[OS X TeX] Installing packages

Adam Maxwell amaxwell at mac.com
Sat Jun 5 16:56:47 EDT 2004


On 5 Jun, 2004, at 14:20, Gerben Wierda wrote:

> On Jun 5, 2004, at 4:24 PM, Fernando Pereira wrote:
>
>> What about keeping the .cab installs away from the main TeX tree by 
>> placing them in the user's ~/Library tree?
>
> This would break the update system. Suppose you have version 1 of 
> package A and version 2 of package B in your standard teTeX tree. Now, 
> the MiKTeX repository has version 2 of package A and version 1 of 
> package B. How are you going to decide what you want to install if 
> there is no way to detect the relation between a MiKTeX version and a 
> teTeX version?
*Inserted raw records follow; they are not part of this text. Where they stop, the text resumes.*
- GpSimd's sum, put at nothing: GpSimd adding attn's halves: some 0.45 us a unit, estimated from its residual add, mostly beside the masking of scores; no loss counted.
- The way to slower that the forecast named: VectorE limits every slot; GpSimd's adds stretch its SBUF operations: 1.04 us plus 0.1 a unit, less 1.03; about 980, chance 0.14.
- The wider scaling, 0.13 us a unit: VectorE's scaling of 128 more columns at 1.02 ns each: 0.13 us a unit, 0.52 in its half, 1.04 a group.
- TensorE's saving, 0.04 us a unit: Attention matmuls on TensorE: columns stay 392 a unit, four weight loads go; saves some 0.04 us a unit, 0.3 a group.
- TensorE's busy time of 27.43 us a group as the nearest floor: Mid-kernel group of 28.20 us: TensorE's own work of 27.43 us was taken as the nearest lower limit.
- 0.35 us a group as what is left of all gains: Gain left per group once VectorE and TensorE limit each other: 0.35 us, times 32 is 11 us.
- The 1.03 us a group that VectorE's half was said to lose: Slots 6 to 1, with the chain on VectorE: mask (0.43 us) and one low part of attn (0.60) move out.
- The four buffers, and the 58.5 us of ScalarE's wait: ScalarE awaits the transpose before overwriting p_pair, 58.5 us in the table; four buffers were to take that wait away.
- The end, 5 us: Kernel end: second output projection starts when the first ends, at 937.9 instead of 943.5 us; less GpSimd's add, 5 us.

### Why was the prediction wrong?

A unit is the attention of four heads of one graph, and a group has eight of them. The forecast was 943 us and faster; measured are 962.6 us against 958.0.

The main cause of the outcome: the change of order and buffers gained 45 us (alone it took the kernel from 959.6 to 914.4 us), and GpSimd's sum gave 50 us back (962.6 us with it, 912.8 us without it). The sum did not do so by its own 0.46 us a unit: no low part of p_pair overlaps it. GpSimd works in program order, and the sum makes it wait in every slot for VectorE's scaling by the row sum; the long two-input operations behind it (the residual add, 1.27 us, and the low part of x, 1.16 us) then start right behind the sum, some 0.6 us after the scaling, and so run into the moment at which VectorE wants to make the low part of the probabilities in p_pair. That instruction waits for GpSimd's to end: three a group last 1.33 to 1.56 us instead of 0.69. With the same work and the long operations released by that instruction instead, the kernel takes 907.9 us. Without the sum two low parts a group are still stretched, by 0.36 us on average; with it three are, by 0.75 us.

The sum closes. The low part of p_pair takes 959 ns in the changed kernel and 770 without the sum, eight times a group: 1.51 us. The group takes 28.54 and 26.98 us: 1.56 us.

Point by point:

And that is only one of your problems.
>
> Using the MiKTeX system probably means going all-MiKTeX. And I do not 
> know if that is an improvement over the current stable and reasonably 
> up-to-date situation.

Right, there are enough chances now to screw up a working system 
without mixing them up like that :).  I'd rather see an installer 
implemented using the CTAN than depend on MiKTeX/cab files, and then 
file dates shouldn't be a problem, as CTAN is necessarily up-to-date 
(AFAIU).

Personally the only use I would have for this is installing obscure 
packages that aren't in gwTeX (and probably shouldn't be), and I 
install those in ~/Library/texmf.  The present way of doing this is 
lame, though, as you must A) know the name of the package you want from 
CTAN and B) know what to do with the various files (.ins, .dtx, .bst, 
.sty, .cls) according to the TDS.  This confuses users, and is easy to 
forget the details until you've done it a few times.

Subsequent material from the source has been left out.